「安倍晋三首相が激怒した」 

  テレビ朝日の14日の昼のニュースに出演したジャーナリストの後藤謙次氏が伝えた首相官邸の雰囲気だ。韓国の日本産水産物輸入規制措置を認めた世界貿易機関(WTO)の最終判定に安倍首相が激怒したということだ。 

  後藤氏は「数多くの葛藤懸案を抱えている韓国との戦いで、それも国際機関という舞台で負けたため(安倍首相が)さらに深刻に受け止めている」と話した。後藤氏はまた「徴用問題に関連し、韓国を国際司法機構に提訴するという日本政府の戦略にも大きな影響を及ぼしかねない」とも付け加えた。 

  安倍首相の心は日本マスコミの報道に直ちに反映された。 

  「安倍首相が6月末の大阪G20(主要20カ国)首脳会議の時、文在寅(ムン・ジェイン)大統領との個別の首脳会談を見送る方向で検討に入った」という報道が出た。記事には「手ぶらで来る文大統領と会う意味がない」という日本政府高位関係者の刺激的な発言も引用された。 

  「韓日関係=対決」という安倍首相の見解は、後藤氏の解説と日本メディアの報道でリアルに現れた。だが、安倍首相とは180度異なる方向から韓日関係を見ている人もいる。 

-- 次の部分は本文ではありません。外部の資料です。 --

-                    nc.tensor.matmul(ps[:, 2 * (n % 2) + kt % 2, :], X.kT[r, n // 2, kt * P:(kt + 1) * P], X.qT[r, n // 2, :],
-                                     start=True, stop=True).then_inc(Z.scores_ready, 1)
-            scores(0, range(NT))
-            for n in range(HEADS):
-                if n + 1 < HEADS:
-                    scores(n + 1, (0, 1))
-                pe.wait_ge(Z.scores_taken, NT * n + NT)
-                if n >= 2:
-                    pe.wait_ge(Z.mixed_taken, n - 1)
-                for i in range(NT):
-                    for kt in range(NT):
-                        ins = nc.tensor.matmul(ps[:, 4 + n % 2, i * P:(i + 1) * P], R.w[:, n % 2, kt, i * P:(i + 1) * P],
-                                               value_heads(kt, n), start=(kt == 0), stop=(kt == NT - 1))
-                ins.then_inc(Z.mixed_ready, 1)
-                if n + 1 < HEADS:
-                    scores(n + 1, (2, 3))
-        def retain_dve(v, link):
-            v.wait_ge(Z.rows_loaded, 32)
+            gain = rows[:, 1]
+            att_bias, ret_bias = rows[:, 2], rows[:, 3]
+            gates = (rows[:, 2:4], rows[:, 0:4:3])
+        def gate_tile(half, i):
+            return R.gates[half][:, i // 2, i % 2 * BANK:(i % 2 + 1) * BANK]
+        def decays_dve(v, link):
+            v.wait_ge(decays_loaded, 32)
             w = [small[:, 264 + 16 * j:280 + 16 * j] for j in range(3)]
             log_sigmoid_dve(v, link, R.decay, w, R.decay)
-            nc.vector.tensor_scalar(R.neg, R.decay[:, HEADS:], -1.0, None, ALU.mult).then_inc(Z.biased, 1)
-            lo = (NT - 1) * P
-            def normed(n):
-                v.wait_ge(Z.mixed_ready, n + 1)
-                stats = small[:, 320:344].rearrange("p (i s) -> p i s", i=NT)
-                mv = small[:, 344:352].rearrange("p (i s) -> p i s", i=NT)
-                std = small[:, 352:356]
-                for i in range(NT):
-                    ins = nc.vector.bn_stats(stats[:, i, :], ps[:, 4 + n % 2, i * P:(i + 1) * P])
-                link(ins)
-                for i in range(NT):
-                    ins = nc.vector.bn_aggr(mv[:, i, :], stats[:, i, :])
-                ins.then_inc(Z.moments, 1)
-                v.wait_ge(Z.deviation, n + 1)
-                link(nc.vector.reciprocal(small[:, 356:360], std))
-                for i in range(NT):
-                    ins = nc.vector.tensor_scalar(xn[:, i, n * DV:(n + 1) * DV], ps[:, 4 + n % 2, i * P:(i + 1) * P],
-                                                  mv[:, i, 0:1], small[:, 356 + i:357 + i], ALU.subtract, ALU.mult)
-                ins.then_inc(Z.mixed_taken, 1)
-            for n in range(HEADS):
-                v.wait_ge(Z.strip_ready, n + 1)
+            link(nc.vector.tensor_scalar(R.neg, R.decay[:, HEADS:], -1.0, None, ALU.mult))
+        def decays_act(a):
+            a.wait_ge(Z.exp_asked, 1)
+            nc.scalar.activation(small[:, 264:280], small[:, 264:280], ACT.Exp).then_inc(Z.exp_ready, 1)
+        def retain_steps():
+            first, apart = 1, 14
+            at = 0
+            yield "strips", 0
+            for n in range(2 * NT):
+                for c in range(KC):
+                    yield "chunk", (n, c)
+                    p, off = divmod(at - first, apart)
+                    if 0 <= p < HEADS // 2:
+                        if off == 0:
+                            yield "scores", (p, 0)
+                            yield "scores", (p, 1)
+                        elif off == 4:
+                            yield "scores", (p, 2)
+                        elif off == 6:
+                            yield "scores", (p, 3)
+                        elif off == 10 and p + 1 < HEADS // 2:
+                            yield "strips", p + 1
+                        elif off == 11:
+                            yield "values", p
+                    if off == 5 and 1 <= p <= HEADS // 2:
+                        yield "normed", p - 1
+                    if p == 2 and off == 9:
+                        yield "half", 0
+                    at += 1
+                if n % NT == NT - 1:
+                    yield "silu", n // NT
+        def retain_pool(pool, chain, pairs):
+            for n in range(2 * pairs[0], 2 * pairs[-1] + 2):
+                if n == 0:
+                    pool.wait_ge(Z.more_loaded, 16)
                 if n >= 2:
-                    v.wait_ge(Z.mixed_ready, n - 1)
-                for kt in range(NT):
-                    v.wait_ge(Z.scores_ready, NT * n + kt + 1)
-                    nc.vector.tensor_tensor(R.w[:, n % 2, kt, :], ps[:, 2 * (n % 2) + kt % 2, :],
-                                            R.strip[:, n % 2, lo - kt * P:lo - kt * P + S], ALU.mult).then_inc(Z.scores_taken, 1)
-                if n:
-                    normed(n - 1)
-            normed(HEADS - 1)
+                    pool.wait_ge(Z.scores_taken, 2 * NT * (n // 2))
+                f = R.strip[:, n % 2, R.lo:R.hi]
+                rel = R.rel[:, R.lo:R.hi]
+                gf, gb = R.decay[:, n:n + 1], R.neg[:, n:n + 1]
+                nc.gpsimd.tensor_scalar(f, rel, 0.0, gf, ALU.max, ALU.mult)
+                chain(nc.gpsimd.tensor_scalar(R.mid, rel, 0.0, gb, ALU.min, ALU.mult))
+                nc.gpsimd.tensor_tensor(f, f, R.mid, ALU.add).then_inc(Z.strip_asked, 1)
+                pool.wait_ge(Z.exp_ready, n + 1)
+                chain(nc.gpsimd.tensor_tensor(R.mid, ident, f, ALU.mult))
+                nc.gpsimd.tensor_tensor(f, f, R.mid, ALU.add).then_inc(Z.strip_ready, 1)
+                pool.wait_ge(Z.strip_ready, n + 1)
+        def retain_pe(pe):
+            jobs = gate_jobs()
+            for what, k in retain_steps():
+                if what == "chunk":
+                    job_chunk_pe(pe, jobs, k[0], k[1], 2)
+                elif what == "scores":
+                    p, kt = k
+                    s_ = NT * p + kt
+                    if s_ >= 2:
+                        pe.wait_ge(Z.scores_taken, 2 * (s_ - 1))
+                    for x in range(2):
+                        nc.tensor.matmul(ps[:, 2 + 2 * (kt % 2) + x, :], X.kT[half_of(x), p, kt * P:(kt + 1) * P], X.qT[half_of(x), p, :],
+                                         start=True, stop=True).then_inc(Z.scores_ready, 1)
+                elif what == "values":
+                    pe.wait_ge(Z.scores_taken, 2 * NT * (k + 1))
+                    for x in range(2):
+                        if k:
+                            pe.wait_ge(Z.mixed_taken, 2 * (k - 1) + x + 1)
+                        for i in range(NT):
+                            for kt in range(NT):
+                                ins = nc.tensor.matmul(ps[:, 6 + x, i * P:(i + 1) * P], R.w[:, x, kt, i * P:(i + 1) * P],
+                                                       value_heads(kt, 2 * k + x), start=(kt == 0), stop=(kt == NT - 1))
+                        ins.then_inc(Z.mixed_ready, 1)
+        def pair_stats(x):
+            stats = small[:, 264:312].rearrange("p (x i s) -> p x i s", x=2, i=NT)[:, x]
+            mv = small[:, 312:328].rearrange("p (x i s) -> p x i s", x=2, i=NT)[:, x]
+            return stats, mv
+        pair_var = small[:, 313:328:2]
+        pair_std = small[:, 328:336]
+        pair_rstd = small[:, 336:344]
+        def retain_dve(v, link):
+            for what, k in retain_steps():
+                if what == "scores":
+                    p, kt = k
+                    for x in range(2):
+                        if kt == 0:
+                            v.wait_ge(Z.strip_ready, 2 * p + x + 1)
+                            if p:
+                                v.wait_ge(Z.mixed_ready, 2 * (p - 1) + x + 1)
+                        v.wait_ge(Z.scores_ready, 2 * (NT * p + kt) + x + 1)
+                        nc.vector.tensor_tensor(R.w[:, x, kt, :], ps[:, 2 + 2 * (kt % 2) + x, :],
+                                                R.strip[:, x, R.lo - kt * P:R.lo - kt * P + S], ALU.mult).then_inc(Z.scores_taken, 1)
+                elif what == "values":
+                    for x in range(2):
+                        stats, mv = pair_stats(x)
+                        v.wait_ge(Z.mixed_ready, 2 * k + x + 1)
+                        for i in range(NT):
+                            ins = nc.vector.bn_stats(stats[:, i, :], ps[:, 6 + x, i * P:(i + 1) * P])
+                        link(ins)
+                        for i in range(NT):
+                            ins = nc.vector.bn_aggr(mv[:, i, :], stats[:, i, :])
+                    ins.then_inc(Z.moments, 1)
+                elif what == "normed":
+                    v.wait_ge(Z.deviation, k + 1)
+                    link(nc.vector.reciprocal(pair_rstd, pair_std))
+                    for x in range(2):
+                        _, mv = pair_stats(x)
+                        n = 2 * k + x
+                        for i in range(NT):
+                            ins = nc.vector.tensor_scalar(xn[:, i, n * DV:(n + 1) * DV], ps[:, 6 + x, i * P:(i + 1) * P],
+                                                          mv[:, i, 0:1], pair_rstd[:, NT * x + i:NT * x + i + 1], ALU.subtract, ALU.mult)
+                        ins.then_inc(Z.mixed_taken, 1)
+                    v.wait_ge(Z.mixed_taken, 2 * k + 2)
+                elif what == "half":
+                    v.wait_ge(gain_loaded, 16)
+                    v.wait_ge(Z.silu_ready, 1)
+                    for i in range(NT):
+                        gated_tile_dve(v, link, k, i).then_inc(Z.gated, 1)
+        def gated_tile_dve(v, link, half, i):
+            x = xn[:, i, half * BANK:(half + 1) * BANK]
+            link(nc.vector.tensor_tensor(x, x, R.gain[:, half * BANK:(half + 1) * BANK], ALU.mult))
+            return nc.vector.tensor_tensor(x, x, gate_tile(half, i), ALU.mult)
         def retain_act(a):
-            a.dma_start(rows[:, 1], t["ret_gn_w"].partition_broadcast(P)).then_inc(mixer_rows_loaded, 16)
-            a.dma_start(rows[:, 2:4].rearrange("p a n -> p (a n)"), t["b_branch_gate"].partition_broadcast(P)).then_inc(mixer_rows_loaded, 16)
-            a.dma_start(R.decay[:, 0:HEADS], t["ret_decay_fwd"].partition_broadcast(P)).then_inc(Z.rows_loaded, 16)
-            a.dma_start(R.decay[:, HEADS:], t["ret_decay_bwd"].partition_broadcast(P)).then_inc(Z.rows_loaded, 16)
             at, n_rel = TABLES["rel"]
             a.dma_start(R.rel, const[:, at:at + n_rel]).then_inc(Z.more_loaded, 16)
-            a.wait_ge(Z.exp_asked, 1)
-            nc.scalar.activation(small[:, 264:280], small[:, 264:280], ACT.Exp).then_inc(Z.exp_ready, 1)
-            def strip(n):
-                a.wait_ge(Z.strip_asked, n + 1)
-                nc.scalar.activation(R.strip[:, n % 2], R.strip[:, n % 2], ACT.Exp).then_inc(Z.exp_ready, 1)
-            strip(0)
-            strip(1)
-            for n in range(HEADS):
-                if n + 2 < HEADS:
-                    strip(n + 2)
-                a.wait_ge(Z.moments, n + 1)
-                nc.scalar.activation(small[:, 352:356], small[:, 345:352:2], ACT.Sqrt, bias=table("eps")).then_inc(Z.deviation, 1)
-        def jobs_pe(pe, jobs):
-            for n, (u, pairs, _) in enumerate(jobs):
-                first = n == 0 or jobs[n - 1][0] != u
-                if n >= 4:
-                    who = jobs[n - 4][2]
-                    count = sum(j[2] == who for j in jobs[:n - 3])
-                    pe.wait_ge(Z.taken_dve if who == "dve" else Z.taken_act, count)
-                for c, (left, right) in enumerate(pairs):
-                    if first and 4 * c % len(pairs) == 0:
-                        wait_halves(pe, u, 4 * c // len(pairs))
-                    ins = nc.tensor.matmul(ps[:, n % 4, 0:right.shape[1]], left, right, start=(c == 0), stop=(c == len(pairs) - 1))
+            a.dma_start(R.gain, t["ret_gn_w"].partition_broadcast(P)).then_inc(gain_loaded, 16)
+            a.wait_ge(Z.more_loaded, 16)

  「最初からギターとピアノのアンサンブルのために書かれた曲はありません。編曲で一緒に演奏する曲を作り、相手の音をよく聞きながらこちらの音と合わせていくのです。いつも自分の音よりも相手の音を聞きます。そうしてこそ優しく絶妙な音色を奏でることができるのです。韓日関係にもこのような配慮が必要です」 

  来月16日、日本のギタリスト村治佳織と東京で公演を行うピアニストの李京美(イ・ギョンミ)が先週中央日報のインタビューで話した言葉だ。 

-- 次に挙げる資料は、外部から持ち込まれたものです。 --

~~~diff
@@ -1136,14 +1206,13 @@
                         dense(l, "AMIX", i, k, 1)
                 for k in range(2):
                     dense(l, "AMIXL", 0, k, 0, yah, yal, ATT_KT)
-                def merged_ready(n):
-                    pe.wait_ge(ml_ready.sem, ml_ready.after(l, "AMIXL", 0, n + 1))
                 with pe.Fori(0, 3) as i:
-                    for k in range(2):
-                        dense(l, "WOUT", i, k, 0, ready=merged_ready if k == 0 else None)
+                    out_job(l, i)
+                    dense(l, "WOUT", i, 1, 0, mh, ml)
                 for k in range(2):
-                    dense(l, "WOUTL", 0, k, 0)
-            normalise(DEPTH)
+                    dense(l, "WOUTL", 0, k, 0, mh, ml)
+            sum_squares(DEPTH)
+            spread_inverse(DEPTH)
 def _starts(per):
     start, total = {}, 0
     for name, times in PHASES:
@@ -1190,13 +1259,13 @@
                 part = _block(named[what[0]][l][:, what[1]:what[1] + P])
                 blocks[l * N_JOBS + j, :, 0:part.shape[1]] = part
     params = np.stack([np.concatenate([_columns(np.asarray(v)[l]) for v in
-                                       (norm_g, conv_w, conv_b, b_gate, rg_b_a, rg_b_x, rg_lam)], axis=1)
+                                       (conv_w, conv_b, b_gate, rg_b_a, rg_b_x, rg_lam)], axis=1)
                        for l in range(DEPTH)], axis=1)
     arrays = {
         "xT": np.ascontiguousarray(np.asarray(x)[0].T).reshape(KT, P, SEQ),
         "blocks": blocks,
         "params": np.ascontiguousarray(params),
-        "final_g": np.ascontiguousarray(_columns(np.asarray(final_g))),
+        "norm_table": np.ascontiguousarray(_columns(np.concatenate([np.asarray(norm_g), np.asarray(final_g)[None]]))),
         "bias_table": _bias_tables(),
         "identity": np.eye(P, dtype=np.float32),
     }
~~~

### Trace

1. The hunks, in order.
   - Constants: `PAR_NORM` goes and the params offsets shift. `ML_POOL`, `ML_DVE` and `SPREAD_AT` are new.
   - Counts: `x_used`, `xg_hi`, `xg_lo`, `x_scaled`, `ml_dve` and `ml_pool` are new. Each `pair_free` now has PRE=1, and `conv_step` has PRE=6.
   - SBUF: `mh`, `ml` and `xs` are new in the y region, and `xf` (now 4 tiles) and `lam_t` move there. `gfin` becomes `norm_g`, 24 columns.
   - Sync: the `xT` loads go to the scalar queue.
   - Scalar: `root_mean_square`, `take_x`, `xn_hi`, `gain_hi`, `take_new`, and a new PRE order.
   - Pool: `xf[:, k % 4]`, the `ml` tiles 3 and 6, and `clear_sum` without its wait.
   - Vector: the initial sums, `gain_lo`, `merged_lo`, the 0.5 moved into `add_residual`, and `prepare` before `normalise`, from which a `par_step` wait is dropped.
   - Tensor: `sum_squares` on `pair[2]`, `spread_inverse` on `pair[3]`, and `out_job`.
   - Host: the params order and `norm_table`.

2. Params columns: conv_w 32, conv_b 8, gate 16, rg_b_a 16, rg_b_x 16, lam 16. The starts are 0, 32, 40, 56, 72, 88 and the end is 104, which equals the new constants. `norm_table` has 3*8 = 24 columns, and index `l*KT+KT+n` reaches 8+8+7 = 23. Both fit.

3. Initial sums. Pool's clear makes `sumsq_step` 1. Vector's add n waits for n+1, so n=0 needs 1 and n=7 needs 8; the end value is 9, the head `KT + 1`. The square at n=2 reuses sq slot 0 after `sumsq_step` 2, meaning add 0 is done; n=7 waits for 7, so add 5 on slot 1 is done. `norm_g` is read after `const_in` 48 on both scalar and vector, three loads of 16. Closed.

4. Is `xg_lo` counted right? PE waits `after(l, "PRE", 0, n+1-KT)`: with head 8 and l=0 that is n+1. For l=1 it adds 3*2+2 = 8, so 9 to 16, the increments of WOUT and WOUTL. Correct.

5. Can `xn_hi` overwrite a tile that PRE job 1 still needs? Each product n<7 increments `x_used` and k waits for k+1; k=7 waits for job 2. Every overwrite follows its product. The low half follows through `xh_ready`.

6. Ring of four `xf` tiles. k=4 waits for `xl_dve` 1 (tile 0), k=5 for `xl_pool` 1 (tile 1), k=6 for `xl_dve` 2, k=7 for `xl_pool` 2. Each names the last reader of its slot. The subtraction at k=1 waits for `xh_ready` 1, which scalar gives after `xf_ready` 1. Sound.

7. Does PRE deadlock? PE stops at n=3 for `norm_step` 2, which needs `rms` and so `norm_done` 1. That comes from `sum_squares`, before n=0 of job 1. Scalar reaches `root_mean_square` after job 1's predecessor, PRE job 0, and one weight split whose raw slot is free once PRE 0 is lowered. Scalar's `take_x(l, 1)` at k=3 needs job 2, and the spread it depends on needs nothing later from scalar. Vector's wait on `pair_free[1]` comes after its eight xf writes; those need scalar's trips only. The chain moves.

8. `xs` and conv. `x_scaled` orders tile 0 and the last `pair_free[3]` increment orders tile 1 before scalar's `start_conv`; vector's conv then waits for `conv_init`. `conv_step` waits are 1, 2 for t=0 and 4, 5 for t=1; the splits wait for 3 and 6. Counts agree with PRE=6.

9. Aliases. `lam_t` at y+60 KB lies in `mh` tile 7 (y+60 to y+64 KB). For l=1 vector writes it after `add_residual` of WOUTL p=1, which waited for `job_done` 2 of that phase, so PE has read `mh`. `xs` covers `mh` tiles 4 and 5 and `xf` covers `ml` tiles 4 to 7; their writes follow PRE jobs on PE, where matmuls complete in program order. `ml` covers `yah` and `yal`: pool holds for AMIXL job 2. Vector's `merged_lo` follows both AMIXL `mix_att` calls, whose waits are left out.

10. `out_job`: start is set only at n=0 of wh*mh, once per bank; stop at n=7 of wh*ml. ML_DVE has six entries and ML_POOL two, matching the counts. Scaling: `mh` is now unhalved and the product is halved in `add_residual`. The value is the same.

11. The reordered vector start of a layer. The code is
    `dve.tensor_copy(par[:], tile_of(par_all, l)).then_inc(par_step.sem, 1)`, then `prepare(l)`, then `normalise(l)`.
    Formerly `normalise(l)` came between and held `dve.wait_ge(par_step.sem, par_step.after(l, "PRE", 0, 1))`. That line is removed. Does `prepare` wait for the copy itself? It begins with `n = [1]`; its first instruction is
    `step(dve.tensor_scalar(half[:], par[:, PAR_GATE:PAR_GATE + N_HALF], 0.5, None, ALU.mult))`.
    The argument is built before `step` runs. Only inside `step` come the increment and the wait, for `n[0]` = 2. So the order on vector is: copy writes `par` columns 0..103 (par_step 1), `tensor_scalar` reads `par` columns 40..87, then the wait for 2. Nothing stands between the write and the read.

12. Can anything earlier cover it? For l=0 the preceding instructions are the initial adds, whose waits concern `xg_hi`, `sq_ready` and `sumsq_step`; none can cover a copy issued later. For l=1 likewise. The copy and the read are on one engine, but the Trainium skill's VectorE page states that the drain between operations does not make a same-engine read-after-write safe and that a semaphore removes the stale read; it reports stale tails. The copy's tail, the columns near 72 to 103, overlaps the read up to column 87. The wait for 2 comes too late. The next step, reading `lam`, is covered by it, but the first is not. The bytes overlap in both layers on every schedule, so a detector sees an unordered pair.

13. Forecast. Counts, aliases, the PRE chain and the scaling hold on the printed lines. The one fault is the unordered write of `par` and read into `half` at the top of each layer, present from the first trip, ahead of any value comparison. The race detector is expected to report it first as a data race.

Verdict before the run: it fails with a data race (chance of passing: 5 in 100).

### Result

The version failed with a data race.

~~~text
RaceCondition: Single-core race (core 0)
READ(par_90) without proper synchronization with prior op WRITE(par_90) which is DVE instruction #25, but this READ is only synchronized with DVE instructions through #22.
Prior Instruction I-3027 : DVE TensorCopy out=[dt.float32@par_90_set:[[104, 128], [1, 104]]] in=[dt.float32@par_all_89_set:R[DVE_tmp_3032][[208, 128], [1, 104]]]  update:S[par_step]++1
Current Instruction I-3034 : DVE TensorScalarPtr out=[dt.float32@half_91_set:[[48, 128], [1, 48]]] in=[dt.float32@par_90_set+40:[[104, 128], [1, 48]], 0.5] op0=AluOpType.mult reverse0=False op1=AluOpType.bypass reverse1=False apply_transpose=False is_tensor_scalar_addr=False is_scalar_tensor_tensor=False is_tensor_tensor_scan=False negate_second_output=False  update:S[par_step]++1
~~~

  25年前、音楽フェスティバルが開かれたイタリアで偶然に出会った李京美と村治、2009年と2012年に3年間隔で2人を襲ったがんと共に向き合い闘い、お互いの人生から切っても切れない関係になった。 

  「もっと年を取る前に2人だけの思い出をもう一度作ろう」という趣旨から出発した今回の公演は、当初は11月に予定されていた。 

  だが「その誰も両国関係改善のために動けない最悪の状況で、音楽がその役割をしてほしい」という知人の誘いで日程を繰り上げた。 

  「政治家も自分より相手の音を注意深く聞いてほしい」という李京美の願いは、日本政府だけでなく韓国政府にも当てはめることができる。 

  「戦争主犯の息子である天皇が慰安婦おばあさんに謝罪するべき」という文喜相(ムン・ヒサン)国会議長の発言をめぐり今年2月に両国外相が繰り広げた真実ゲームが代表的な事例だ。 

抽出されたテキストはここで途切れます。